> [What the task requires]: Report the count of lines below in which the string "definition" occurs; include nothing else.

> [Dataset records]:
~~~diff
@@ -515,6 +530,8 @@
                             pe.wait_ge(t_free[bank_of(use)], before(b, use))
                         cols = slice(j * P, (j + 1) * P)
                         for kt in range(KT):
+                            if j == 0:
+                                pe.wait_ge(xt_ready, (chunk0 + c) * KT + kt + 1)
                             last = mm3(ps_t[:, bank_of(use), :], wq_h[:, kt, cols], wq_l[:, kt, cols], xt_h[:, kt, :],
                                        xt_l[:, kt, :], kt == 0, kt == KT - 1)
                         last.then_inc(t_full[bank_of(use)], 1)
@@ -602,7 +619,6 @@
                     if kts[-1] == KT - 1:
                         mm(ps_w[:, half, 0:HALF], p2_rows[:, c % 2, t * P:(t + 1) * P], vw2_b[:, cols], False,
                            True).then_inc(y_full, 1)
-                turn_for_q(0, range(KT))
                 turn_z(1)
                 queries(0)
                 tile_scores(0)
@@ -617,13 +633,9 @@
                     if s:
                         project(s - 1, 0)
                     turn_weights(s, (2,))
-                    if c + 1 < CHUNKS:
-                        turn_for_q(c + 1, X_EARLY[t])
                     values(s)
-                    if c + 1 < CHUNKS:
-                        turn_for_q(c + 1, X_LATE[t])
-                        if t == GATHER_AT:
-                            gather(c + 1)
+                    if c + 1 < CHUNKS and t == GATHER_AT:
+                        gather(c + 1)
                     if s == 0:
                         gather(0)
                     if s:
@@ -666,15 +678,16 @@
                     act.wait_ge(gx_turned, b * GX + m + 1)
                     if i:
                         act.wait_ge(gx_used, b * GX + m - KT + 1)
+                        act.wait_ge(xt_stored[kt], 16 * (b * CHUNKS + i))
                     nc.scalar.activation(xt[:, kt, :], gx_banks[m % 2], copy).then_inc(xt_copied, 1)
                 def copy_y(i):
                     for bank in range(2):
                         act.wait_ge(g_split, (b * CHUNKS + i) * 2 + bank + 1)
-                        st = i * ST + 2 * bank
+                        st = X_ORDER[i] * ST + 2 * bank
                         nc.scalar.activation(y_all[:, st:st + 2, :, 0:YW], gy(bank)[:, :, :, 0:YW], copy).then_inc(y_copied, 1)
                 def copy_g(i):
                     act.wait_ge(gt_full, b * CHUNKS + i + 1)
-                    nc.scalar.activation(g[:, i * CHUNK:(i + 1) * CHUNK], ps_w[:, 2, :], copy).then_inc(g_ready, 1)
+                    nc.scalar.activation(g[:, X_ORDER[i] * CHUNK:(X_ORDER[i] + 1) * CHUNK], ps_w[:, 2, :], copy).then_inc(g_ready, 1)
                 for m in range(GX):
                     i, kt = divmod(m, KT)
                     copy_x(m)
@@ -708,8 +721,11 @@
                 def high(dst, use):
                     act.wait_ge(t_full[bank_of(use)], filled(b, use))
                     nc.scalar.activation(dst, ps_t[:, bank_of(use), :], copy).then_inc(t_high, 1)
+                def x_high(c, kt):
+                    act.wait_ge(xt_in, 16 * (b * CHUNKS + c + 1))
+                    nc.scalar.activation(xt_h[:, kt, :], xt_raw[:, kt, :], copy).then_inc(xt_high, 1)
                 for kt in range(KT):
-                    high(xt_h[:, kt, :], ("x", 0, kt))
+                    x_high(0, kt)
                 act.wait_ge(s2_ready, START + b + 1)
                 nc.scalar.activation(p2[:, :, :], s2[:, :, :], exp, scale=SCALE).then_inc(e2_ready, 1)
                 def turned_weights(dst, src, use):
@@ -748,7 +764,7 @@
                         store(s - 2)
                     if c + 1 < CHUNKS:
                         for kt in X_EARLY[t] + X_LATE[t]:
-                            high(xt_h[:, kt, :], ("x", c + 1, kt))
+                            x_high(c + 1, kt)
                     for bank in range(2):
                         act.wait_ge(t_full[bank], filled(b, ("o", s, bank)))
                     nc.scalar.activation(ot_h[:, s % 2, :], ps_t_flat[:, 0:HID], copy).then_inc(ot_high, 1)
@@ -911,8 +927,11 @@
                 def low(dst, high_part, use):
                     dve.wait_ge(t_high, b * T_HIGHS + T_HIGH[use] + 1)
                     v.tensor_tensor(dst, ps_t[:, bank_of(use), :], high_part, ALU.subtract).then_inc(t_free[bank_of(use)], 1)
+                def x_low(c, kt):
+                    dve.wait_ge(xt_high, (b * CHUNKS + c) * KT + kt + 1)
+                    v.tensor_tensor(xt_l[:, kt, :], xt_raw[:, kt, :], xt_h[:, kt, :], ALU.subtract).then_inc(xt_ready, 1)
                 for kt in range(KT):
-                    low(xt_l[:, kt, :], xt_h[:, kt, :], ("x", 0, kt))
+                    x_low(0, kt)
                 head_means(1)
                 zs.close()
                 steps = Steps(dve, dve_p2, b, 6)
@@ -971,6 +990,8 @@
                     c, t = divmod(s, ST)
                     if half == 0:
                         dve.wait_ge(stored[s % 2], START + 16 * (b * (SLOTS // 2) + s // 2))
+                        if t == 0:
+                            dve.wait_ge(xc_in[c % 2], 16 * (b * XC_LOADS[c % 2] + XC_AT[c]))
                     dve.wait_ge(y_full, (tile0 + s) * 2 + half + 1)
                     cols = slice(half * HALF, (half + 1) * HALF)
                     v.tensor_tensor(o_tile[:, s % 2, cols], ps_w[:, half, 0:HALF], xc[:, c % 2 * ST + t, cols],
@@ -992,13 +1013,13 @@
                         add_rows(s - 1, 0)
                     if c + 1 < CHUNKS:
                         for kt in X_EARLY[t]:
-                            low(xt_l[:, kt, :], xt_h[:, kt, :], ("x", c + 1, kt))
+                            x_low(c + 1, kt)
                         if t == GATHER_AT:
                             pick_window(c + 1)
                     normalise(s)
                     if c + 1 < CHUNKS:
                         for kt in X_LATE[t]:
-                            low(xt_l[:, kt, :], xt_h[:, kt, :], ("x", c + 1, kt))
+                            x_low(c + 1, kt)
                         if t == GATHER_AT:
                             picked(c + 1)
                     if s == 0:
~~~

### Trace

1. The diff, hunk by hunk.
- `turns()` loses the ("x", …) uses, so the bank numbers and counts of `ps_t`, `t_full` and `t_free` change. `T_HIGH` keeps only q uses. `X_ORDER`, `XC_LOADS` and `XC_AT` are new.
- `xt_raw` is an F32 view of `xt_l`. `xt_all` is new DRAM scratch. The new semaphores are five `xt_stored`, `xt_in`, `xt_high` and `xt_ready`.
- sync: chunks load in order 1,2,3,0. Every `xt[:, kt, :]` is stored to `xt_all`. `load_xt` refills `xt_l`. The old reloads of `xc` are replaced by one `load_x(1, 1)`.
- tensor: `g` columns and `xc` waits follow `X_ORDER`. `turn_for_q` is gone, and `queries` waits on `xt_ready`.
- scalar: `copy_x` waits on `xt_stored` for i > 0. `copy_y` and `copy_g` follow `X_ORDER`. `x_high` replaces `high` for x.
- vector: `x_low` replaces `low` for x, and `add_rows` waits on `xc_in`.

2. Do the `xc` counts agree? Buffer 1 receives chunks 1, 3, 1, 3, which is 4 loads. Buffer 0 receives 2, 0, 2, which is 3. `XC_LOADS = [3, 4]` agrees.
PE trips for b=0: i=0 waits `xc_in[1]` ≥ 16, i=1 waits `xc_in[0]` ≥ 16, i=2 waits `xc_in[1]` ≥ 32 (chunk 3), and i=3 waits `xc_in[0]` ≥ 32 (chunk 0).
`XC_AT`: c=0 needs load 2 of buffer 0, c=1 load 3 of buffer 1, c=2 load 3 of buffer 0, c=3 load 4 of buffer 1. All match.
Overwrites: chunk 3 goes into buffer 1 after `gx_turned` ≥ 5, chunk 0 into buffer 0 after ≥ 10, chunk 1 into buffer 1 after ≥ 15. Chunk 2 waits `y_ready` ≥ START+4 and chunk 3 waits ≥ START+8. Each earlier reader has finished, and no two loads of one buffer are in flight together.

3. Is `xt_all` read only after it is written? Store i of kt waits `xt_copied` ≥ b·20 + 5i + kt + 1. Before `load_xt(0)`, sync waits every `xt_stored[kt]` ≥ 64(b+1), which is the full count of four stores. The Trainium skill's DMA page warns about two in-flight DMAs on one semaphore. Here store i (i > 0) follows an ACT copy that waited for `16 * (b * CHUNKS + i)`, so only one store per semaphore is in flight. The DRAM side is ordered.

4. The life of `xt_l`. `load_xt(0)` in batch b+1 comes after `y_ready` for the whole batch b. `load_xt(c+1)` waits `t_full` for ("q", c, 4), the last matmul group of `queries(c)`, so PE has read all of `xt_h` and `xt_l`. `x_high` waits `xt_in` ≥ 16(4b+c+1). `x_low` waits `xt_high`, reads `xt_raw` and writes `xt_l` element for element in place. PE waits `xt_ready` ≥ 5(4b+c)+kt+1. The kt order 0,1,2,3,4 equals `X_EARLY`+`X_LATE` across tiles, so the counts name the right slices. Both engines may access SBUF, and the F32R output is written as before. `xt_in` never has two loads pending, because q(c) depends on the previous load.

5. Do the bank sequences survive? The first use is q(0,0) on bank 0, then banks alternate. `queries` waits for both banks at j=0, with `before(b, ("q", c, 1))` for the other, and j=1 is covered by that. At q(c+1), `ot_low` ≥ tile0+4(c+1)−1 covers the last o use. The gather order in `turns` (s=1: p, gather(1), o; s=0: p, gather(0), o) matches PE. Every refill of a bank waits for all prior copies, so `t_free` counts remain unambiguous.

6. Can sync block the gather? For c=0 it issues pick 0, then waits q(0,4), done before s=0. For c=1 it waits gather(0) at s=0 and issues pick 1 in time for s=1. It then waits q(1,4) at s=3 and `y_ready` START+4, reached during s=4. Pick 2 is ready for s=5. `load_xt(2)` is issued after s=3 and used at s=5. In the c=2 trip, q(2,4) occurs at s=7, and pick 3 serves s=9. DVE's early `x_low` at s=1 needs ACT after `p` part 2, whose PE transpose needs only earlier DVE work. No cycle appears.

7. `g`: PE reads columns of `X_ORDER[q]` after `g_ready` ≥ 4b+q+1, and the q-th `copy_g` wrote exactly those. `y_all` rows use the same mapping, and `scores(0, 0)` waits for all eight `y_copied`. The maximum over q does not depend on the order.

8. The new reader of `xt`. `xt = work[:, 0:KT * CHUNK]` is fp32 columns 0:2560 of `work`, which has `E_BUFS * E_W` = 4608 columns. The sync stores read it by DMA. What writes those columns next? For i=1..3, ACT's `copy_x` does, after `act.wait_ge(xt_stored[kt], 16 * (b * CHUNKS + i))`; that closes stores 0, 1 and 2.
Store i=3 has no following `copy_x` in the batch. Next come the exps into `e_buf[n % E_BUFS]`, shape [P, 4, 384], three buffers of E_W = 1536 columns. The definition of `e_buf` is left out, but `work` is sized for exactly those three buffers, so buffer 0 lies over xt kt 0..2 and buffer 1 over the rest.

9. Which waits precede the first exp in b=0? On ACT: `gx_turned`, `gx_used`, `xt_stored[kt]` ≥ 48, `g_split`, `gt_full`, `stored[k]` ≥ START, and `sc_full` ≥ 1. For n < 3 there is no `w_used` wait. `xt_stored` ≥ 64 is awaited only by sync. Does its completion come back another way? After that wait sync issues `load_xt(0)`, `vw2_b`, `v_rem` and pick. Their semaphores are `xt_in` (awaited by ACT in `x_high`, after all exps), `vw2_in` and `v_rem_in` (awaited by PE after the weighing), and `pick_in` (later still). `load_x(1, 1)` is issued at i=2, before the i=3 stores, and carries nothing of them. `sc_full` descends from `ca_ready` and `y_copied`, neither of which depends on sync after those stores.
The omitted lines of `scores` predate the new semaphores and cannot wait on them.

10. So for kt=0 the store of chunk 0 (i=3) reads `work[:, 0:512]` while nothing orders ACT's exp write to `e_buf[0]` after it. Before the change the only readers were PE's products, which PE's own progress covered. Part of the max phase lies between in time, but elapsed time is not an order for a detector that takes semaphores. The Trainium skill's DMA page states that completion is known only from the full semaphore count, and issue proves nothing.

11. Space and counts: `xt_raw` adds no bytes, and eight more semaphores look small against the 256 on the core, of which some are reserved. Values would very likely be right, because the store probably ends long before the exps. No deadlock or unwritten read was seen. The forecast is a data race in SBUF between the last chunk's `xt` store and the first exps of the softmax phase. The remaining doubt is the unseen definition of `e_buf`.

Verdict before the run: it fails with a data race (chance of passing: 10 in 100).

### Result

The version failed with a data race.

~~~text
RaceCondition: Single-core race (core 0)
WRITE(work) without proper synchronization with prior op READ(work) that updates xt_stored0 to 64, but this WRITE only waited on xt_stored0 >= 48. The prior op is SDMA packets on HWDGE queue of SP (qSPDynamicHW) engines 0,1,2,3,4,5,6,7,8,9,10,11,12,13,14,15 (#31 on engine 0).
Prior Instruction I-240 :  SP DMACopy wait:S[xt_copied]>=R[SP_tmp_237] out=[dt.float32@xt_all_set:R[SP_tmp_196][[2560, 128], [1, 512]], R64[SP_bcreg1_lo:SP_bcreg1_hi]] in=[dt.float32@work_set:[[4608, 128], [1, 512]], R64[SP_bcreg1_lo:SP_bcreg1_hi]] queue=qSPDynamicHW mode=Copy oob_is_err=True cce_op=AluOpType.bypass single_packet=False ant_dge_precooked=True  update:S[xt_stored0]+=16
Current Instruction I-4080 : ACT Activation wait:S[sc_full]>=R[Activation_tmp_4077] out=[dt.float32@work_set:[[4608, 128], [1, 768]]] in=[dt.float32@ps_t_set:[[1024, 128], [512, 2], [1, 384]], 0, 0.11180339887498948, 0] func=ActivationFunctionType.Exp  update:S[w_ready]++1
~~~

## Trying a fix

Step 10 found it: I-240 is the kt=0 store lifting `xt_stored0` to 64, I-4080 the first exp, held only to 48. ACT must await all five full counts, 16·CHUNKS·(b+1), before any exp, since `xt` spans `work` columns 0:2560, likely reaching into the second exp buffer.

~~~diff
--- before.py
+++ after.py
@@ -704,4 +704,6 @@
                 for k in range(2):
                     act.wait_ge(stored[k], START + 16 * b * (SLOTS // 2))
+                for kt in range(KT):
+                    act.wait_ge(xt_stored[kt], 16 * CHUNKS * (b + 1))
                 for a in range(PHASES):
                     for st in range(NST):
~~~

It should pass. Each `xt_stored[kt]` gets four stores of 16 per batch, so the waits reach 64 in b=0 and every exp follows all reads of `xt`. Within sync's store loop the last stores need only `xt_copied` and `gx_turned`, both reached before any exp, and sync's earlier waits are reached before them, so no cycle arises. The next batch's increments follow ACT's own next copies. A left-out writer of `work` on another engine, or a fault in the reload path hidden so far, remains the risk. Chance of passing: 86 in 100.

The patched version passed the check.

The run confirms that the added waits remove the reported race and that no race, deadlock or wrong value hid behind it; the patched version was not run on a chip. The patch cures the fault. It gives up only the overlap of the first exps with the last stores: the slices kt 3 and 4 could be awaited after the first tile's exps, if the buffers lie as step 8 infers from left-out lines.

> [Task result]: 2